High frequency gyrokinetic (HFGK) particle simulation of ion heating in the cyclotron frequency range.

The linear gyrokinetic formulation for $\rho/L_B \ll 1$ can be generalized to describe the arbitrary frequency and wavelength dynamics, where $\rho$ is the ion gyroradius and $L_B$ is the scale length of the ambient magnetic field [H. Qin, W.~M. Tang, W.~W. Lee and G. Rewoldt, Phys.\ Plasmas \textbf{6}, 1575 (1999)]. We developed a high frequency gyrokinetic (HFGK) algorithm, which utilizes the separation of the ion gyromotion from its gyrocenter motion, and it is equivalent to the original Lorentz-force description for $\rho/L_B \ll 1$. We performed a nonlinear $\delta f$ gyrokinetic particle-in-cell simulation of the HFGK model to demonstrate its ability to study arbitrary frequency dynamics [R. A. Kolesnikov, W. W. Lee, Sherwood meeting (2006)]. The algorithm allows self- consistency and first principle based simulation of nonlinear heating dynamics. Separation of motions allows us to take advantage of the difference between finer timescales associated with the propagation of rf waves and larger timescales due to slower gyrocenter motion, which produces finite particle orbits as well as turbulence and radial heat transport.
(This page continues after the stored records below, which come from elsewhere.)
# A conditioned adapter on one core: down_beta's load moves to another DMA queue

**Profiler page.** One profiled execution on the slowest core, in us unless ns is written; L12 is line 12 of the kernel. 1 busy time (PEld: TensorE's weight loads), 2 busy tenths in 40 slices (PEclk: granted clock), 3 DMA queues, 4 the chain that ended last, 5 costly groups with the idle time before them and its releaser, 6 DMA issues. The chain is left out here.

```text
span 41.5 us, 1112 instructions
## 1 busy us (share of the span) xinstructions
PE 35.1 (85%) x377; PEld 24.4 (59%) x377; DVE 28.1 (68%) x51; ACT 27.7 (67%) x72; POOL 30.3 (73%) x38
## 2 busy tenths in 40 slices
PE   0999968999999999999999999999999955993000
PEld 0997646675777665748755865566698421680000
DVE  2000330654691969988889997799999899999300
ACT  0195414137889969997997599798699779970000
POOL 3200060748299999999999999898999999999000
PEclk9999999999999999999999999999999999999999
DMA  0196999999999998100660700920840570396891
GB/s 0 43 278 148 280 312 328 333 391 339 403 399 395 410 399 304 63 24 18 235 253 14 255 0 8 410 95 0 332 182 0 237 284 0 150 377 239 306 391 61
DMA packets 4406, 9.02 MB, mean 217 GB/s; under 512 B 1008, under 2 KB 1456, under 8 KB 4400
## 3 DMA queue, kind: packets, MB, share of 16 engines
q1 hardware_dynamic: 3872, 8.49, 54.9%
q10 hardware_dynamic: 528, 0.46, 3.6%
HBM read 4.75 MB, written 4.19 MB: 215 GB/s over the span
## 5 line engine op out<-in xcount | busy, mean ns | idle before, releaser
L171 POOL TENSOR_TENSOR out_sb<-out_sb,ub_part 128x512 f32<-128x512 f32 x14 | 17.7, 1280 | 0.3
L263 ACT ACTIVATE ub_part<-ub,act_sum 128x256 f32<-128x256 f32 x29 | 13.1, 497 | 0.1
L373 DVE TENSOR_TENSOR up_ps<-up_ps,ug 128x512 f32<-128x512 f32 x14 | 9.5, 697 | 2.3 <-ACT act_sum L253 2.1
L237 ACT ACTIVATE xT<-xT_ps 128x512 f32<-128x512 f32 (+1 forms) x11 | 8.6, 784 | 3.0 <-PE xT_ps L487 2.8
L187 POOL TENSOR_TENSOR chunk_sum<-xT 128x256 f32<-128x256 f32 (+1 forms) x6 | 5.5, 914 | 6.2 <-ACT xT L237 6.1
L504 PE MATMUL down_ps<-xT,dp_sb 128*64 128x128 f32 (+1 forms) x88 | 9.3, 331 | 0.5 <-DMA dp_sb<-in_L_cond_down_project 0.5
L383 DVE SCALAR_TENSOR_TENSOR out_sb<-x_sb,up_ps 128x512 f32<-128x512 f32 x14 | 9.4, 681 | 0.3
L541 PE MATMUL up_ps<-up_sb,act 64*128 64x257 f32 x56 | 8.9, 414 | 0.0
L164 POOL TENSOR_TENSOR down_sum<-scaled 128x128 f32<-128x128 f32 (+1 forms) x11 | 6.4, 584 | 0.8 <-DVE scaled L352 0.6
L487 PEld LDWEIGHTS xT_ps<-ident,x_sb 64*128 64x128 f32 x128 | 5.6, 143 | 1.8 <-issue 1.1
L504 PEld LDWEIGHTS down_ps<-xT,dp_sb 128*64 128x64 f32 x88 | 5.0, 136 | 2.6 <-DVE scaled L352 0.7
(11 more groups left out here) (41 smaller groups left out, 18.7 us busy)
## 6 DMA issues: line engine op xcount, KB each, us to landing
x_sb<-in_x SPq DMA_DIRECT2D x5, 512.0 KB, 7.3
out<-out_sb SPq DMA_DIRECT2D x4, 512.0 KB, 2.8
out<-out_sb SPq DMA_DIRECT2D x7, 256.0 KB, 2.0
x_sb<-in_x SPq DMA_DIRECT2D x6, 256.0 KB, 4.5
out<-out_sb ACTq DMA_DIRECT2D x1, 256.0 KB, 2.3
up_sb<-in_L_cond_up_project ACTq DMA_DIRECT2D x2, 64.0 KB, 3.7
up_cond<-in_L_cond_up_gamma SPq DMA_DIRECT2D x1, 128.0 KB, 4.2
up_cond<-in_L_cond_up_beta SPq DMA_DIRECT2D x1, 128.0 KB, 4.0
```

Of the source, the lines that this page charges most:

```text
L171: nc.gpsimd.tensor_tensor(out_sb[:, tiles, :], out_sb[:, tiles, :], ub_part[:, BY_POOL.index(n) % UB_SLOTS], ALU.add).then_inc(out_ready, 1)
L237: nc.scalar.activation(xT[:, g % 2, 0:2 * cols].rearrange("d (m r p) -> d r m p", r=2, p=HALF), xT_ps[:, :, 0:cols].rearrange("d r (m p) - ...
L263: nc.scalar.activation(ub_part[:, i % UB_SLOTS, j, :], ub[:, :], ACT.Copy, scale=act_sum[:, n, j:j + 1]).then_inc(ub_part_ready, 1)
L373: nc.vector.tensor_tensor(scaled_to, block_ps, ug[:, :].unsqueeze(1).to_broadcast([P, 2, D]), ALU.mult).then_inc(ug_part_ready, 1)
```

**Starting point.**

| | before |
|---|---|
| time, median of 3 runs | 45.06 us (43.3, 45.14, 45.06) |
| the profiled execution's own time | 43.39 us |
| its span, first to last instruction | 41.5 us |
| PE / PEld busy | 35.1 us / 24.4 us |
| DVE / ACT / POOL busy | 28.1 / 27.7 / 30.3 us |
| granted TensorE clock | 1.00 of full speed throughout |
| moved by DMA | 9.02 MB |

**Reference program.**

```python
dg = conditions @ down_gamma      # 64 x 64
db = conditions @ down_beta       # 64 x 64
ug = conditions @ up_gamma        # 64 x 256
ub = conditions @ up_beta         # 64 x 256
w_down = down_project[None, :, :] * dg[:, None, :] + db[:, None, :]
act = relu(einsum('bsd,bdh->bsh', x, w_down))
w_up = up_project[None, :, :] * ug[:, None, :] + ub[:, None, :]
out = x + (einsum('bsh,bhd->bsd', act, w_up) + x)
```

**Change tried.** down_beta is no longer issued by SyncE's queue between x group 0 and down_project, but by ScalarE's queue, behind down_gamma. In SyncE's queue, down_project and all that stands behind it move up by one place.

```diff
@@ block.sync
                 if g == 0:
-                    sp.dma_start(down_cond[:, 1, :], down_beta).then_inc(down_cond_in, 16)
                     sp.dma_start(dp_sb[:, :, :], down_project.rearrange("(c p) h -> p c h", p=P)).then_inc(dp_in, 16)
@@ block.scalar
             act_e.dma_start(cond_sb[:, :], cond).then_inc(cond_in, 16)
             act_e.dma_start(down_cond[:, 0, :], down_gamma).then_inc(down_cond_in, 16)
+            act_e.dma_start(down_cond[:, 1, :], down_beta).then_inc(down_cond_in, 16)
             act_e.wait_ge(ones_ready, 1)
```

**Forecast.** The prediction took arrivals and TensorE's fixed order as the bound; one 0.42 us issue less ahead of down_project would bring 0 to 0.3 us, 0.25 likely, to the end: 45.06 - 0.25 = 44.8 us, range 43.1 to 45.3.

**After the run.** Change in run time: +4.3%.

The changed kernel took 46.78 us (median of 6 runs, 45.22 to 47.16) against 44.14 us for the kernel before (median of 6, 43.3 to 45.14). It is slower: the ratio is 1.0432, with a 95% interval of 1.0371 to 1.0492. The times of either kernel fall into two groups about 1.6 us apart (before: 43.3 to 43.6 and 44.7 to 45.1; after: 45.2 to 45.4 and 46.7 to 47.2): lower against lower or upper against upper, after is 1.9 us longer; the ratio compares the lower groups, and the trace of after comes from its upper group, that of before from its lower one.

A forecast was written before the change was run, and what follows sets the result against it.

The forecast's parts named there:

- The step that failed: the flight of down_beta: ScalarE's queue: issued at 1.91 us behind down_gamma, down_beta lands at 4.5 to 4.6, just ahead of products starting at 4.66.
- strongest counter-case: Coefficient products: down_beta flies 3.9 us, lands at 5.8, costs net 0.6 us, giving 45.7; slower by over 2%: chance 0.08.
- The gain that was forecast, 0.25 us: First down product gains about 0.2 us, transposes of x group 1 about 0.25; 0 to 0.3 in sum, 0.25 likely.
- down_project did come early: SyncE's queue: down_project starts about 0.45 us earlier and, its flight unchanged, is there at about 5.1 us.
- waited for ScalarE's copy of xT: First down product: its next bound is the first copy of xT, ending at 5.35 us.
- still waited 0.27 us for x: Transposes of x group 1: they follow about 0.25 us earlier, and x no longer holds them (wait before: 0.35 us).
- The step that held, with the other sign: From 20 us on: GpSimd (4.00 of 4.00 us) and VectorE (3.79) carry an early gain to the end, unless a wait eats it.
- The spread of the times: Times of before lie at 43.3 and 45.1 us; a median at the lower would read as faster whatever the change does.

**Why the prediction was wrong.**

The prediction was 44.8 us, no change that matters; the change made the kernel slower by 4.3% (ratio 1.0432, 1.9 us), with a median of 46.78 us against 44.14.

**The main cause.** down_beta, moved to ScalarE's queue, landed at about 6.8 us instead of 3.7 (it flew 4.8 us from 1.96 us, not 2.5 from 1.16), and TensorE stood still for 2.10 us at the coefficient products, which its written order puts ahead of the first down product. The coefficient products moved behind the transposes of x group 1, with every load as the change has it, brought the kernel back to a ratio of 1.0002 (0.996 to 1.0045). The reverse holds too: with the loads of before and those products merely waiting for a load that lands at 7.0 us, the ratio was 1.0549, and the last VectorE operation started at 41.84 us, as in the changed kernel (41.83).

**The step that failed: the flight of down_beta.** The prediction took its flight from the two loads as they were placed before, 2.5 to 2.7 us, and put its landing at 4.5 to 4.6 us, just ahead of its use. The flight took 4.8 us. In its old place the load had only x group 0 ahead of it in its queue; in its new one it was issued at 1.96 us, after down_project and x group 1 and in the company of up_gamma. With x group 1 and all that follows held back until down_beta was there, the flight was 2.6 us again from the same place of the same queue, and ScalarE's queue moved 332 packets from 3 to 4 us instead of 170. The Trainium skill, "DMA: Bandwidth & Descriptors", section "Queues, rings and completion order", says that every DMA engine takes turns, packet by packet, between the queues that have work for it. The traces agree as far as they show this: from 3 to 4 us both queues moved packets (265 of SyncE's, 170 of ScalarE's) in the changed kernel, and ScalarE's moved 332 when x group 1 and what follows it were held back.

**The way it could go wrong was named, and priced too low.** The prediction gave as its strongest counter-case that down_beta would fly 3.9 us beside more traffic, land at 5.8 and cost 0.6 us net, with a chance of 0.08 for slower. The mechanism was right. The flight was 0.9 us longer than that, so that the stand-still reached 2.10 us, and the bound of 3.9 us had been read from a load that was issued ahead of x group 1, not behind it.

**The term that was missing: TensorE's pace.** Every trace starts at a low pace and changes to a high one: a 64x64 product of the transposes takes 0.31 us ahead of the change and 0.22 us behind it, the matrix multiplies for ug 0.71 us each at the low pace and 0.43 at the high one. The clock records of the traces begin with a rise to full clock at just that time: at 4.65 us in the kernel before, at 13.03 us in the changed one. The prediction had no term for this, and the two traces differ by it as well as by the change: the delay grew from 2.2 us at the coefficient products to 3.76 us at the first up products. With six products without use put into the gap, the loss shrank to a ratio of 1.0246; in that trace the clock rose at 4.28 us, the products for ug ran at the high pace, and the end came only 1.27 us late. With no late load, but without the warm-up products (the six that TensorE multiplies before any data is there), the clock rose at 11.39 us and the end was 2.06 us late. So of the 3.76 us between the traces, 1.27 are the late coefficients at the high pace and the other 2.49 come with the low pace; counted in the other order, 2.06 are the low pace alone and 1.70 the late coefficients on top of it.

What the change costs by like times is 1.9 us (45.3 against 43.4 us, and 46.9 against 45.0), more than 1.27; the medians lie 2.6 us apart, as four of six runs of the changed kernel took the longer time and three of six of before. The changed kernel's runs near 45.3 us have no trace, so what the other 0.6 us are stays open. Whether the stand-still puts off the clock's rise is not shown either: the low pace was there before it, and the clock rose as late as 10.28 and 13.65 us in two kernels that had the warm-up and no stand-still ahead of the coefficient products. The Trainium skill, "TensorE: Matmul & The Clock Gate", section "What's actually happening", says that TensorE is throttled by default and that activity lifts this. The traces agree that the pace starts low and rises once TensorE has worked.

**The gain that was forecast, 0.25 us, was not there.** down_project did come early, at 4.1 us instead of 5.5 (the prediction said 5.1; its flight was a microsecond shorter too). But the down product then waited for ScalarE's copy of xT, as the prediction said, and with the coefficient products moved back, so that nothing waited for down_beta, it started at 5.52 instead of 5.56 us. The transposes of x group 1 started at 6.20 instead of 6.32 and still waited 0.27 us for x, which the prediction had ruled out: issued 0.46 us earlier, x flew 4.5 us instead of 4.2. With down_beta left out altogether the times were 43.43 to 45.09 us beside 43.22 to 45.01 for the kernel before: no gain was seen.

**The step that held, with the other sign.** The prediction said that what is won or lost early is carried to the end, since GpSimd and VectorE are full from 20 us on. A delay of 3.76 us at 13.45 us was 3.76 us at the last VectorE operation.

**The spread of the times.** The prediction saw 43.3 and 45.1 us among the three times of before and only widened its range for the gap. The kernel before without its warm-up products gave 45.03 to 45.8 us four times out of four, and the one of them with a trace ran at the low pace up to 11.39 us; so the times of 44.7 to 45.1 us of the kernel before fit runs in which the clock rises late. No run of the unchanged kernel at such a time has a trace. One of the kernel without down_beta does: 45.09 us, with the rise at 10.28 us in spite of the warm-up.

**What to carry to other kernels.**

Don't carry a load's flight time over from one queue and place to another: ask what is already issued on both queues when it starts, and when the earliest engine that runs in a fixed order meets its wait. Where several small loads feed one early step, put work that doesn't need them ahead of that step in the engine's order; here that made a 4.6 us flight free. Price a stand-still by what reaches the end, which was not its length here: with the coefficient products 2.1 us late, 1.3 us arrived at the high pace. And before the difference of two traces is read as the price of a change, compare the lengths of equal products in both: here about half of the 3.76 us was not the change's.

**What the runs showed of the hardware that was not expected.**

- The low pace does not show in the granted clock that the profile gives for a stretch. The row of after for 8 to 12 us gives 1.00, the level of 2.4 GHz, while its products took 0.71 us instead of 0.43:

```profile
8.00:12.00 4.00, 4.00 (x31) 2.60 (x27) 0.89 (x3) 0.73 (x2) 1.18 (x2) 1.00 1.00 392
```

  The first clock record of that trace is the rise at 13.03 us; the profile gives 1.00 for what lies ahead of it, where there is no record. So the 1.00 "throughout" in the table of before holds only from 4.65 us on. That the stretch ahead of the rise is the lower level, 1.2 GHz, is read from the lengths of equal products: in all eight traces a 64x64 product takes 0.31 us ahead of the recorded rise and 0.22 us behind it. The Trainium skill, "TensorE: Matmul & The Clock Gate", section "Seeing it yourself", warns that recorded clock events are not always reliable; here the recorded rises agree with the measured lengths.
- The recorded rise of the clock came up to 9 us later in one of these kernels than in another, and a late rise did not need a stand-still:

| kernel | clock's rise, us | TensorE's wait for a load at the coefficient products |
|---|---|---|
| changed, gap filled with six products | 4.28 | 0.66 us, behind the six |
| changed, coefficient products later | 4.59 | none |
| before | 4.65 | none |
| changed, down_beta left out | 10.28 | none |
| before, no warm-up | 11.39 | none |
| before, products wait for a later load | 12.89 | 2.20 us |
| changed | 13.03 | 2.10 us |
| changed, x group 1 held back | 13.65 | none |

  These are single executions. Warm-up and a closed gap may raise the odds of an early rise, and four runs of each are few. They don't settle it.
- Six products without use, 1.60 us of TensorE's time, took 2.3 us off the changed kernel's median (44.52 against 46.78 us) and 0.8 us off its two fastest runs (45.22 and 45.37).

We present some simulation results of simple 2D electrostatic system to study the absorption of cyclotron waves and their effect on gyrocenter motion as well as development of non-Maxwellian tail in ion distribution function. The effects of this non- Maxwellian distribution function on the turbulence resulting from the drift wave instability will be presented.